Isso era em todos os lugares em que costumava passar e deixar uma cerveja pendurada, depois passou a ser a pinga, a Canelinha, a Jurubeba, ou qualquer outra coisa que tinha álcool, que o fazia ficar “legal”. Queria ficar fora do normal pra esquecer a vida de camisolão em casa e deixar a sua existência mais feliz, enquanto estava tonto ele era feliz.
Os becos e vielas da Bahia estavam frios. Caia uma chuva fina e escorria pelas paredes de adobro da favela onde ele aprendeu a gostar das companhias de golo. Deixava o centro da cidade às cinco horas no fim do expediente da repartição e seguia à pé para o bairro do colega de truco para mais uma partida e mais um teco na pinga do bar do sô João. Perdia noites de sono naquela jogatina sem sentido e trabalhava muito pra tentar competir com Vera na arte de pôr mantimento em casa. Seus três filhos estudavam em escolas particulares e não estavam interessados em trabalhar por enquanto. Queriam viver do samba dos clubes baianos onde viveram grandes nomes e foram apresentados aos maiores sucessos das rádios brasileiras naquele tempo.
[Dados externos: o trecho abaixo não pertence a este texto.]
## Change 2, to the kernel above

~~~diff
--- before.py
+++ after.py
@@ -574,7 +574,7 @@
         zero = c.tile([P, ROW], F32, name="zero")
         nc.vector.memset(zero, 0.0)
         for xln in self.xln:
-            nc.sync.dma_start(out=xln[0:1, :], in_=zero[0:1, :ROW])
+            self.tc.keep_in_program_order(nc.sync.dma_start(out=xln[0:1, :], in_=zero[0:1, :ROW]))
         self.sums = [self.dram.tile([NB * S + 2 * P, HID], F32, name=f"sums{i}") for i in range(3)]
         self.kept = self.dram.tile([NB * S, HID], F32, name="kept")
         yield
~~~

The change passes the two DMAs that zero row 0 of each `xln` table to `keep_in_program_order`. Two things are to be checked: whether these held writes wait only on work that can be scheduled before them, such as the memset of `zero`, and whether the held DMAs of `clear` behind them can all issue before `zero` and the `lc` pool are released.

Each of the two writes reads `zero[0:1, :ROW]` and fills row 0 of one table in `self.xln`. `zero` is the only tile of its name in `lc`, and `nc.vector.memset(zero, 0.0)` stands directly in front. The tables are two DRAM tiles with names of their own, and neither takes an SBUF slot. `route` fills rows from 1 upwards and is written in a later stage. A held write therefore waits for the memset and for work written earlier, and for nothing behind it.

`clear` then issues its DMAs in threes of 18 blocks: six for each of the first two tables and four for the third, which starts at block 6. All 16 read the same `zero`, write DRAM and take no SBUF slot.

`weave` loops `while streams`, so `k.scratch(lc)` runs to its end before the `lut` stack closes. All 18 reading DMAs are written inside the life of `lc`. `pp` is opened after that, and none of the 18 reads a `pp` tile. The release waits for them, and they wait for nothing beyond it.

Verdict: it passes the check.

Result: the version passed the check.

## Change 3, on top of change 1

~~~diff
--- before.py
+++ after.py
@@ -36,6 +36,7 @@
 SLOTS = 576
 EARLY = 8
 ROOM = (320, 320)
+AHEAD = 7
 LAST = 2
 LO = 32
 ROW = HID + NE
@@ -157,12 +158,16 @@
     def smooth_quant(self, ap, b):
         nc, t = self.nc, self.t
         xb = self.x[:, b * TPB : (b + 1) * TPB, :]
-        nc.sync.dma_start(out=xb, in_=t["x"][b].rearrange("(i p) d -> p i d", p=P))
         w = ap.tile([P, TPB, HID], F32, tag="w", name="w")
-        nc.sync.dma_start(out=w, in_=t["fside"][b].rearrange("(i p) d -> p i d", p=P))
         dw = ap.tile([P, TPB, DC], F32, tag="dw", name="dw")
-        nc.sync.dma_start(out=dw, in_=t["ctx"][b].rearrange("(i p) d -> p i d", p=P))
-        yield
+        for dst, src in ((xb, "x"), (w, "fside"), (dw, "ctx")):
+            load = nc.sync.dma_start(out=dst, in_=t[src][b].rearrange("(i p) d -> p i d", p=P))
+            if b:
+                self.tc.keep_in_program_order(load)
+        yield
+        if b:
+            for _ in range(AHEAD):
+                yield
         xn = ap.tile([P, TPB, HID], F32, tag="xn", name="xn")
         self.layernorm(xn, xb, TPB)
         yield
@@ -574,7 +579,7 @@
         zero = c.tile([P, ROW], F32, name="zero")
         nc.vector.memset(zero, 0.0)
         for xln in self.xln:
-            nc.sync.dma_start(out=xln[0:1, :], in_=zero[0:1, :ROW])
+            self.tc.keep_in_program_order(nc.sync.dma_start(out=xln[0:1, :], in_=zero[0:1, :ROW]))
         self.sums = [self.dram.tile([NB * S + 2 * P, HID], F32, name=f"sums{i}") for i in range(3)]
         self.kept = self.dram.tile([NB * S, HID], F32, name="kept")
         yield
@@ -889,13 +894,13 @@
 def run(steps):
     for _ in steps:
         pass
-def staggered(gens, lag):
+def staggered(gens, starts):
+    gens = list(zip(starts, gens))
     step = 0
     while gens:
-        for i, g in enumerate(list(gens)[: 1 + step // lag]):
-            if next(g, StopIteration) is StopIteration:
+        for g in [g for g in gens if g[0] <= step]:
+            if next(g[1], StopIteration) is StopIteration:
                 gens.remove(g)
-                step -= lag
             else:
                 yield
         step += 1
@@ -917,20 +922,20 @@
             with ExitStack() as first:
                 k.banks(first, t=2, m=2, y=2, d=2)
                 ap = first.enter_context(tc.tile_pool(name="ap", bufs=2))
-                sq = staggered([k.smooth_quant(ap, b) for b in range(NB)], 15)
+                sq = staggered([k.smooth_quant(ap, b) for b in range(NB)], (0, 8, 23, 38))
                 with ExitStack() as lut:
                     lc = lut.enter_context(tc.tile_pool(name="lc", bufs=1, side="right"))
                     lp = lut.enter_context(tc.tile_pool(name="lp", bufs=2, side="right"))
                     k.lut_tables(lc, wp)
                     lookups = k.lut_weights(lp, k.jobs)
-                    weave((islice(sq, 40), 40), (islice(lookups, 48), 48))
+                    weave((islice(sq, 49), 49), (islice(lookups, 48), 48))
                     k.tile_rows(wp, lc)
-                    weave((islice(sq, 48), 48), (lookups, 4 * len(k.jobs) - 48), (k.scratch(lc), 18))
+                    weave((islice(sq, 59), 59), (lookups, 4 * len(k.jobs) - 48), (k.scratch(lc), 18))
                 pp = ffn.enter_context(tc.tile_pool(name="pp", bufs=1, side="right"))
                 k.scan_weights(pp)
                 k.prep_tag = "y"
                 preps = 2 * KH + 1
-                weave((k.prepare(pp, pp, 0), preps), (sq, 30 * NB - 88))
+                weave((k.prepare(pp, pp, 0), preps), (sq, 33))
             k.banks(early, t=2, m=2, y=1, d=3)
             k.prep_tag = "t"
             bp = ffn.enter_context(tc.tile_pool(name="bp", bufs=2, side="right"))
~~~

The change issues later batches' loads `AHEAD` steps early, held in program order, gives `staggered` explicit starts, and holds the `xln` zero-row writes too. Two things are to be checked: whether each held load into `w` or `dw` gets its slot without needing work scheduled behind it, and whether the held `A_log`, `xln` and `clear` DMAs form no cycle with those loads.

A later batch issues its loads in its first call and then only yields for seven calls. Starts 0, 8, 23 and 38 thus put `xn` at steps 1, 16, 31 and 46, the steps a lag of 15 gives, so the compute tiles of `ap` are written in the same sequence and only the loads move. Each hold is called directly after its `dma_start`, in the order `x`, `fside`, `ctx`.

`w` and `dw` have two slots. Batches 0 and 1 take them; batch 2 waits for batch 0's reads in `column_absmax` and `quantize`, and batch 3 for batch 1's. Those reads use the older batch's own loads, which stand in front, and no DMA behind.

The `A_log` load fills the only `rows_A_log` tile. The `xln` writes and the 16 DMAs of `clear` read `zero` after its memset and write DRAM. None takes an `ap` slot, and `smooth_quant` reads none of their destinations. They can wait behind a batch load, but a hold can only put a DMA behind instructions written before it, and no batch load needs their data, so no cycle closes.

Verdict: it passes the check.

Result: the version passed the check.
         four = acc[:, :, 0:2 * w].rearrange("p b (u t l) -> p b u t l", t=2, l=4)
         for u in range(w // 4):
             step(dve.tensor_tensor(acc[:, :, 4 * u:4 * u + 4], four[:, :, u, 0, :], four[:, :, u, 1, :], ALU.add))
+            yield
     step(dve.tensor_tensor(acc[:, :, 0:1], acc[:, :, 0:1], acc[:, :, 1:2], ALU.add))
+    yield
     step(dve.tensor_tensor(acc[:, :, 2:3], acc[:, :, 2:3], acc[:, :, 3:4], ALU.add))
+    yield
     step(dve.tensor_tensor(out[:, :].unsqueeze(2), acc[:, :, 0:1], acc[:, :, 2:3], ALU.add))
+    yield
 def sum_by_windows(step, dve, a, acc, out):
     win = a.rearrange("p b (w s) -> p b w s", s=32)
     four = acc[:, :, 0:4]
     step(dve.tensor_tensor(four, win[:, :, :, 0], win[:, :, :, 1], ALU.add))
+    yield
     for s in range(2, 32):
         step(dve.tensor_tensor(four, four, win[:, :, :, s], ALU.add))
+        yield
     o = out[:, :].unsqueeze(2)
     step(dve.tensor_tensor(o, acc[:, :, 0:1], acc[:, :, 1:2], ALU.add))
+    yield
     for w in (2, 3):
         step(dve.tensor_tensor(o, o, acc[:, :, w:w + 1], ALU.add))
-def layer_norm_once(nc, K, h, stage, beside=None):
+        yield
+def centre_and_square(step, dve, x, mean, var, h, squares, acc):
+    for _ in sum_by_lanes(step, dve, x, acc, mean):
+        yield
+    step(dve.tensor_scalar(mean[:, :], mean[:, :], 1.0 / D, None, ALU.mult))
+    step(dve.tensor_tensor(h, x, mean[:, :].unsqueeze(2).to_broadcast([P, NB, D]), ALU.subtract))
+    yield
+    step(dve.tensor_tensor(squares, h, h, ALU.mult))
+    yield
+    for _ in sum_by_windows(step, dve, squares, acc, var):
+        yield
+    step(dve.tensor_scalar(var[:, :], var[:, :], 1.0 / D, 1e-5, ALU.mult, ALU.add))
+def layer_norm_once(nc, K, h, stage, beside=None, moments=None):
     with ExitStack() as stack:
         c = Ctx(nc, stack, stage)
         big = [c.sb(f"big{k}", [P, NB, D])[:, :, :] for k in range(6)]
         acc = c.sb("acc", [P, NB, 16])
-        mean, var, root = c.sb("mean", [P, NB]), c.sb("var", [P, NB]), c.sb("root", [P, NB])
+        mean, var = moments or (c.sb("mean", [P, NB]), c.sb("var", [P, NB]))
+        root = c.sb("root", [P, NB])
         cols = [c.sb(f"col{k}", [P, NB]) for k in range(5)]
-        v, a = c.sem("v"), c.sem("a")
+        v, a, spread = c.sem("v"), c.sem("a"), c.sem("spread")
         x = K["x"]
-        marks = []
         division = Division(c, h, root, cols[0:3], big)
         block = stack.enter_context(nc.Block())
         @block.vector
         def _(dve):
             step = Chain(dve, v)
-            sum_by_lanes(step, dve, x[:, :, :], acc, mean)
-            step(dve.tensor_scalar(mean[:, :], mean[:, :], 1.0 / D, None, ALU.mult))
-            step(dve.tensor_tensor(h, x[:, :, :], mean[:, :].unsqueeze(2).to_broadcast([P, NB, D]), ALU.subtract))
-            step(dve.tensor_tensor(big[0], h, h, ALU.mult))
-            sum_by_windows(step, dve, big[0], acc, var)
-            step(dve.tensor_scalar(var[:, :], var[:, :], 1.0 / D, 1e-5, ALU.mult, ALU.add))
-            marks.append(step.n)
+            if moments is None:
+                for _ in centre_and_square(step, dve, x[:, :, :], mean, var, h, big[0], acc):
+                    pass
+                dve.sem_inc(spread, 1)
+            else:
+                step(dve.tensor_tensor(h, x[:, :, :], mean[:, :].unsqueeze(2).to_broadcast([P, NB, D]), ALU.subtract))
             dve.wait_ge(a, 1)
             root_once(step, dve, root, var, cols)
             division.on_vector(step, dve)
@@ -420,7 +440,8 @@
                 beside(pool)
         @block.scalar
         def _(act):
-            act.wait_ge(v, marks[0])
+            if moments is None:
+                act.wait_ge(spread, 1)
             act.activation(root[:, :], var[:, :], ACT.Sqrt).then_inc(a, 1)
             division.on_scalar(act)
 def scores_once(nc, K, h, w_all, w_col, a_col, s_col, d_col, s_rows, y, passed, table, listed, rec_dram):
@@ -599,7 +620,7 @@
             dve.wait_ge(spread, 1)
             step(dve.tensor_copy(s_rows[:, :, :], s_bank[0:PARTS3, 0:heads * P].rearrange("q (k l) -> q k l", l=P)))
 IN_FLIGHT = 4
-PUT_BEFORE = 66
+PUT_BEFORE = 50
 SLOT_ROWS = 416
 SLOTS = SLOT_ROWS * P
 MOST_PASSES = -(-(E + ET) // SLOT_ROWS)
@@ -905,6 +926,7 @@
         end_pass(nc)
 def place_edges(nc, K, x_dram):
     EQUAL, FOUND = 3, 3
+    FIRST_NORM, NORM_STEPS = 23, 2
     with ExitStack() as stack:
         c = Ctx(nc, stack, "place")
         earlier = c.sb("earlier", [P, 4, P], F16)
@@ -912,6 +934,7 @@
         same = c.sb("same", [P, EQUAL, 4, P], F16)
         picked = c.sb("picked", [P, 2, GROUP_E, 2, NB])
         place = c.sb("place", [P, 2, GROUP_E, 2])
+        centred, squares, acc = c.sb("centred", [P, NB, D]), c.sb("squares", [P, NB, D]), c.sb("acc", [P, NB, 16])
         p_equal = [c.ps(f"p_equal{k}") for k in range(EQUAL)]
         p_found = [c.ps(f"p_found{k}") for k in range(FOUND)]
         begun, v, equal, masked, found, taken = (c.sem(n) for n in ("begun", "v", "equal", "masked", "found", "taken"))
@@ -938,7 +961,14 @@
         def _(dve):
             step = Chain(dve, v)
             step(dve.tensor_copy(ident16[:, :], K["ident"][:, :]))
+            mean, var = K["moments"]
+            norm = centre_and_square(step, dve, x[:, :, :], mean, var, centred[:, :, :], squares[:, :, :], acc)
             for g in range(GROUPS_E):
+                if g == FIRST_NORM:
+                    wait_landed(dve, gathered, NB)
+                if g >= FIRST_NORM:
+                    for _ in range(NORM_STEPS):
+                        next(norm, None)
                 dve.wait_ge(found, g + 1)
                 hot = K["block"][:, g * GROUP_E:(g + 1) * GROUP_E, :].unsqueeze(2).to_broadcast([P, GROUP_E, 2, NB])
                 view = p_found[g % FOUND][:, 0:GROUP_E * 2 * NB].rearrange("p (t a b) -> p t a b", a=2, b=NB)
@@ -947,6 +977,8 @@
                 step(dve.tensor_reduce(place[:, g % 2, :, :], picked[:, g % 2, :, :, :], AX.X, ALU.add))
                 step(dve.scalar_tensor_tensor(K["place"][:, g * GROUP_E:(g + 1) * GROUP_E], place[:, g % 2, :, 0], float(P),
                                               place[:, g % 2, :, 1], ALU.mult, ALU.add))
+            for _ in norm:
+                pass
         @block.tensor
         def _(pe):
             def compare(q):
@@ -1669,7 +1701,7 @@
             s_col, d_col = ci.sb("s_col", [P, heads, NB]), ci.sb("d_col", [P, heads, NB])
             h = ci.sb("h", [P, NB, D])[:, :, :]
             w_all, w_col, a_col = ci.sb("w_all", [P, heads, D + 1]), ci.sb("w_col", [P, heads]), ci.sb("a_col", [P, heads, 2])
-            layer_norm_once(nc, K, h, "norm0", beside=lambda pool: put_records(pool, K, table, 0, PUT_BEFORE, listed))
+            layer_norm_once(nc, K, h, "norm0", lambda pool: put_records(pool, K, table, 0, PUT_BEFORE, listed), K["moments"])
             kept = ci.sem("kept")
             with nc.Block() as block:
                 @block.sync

Seus filhos eram Eliomara, Edgar e Elyonara. Edgar sabe lhe dar com todos os instrumentos de percussão, em suas mãos qualquer caixa de fósforos era uma bateria completa, duas colheres e uma perna fazia o som se confundir com as castanholas da mais exímia bailarina espanhola. Pandeiro, agogô, afuxê e qualquer outro instrumento eram naturais em suas mãos e se algo não produzisse o som que ele queria, era inventado em poucos minutos.
Eliomara, mulher de pernas grossas, pele bronzeada nas praias de Salvador. Cintura fina sobre ancas avolumadas, seios fartos apontando sempre duas horas, cabelos cacheados negros emoldurando uma boca carnuda debaixo de um nariz pequenino plantado bem entre duas jabuticabas negras no lugar dos olhos. Quando abre a boca pra cantar, sua voz soa como a voz e uma sereia que encanta o mais experimentado dos marinheiros.
Elyonara fazia quatorze anos quando o pai veio a falecer na boca da favela, tonto feito gambá, vomitando sangue e magro feito um bicho do mato preso na gaiola.
Elyonara é uma boneca que faz o piano chorar e o violão suspirar as mais belas canções feitas de notas indeléveis e de acordes perfeitamente dissonantes e o samba não era mais somente um batuque feito de negros e pobres, era uma música fina, erudita, pronta para as câmaras e os teatros dos grã-finos e gringos. Cedo alguns compositores se apaixonaram pela voz de fada aveludada e sedosa ao mesmo tempo. Sucessos gravados para eternizar o sobrenome de sô Zerô.
Enquanto Eder Márcio fazia a corte para Vera, uma música fazia a trilha sonora de um romance baiano duradouro e tolerante, era mesma que estava tocando baixinho do outro lado da favela, enquanto um surdo descia zurrando o seu caixão morro abaixo até o seu enterro, funesto cortejo ao som de um bumbo que chora o seu som oco e reverbera a despedida de Sô Zerô, o baiano que deu ao mundo as mais belas vozes femininas para a música da Bahia nos anos trinta e quarenta. Anos em que mulher não podia ser cantora porque era pejorativo. Mulher tinha de ser educada para ser boa dona de casa, como Vera era.
Música para enterrar Sô Zerô. Eder Márcio da Costa e Silva. Agora sim, zerô, Eder. Zerado. Fecha a conta e passa a régua. Aumenta o volume desse som triste das vielas, da favela, amigos de copo e de trabalho. Zerado.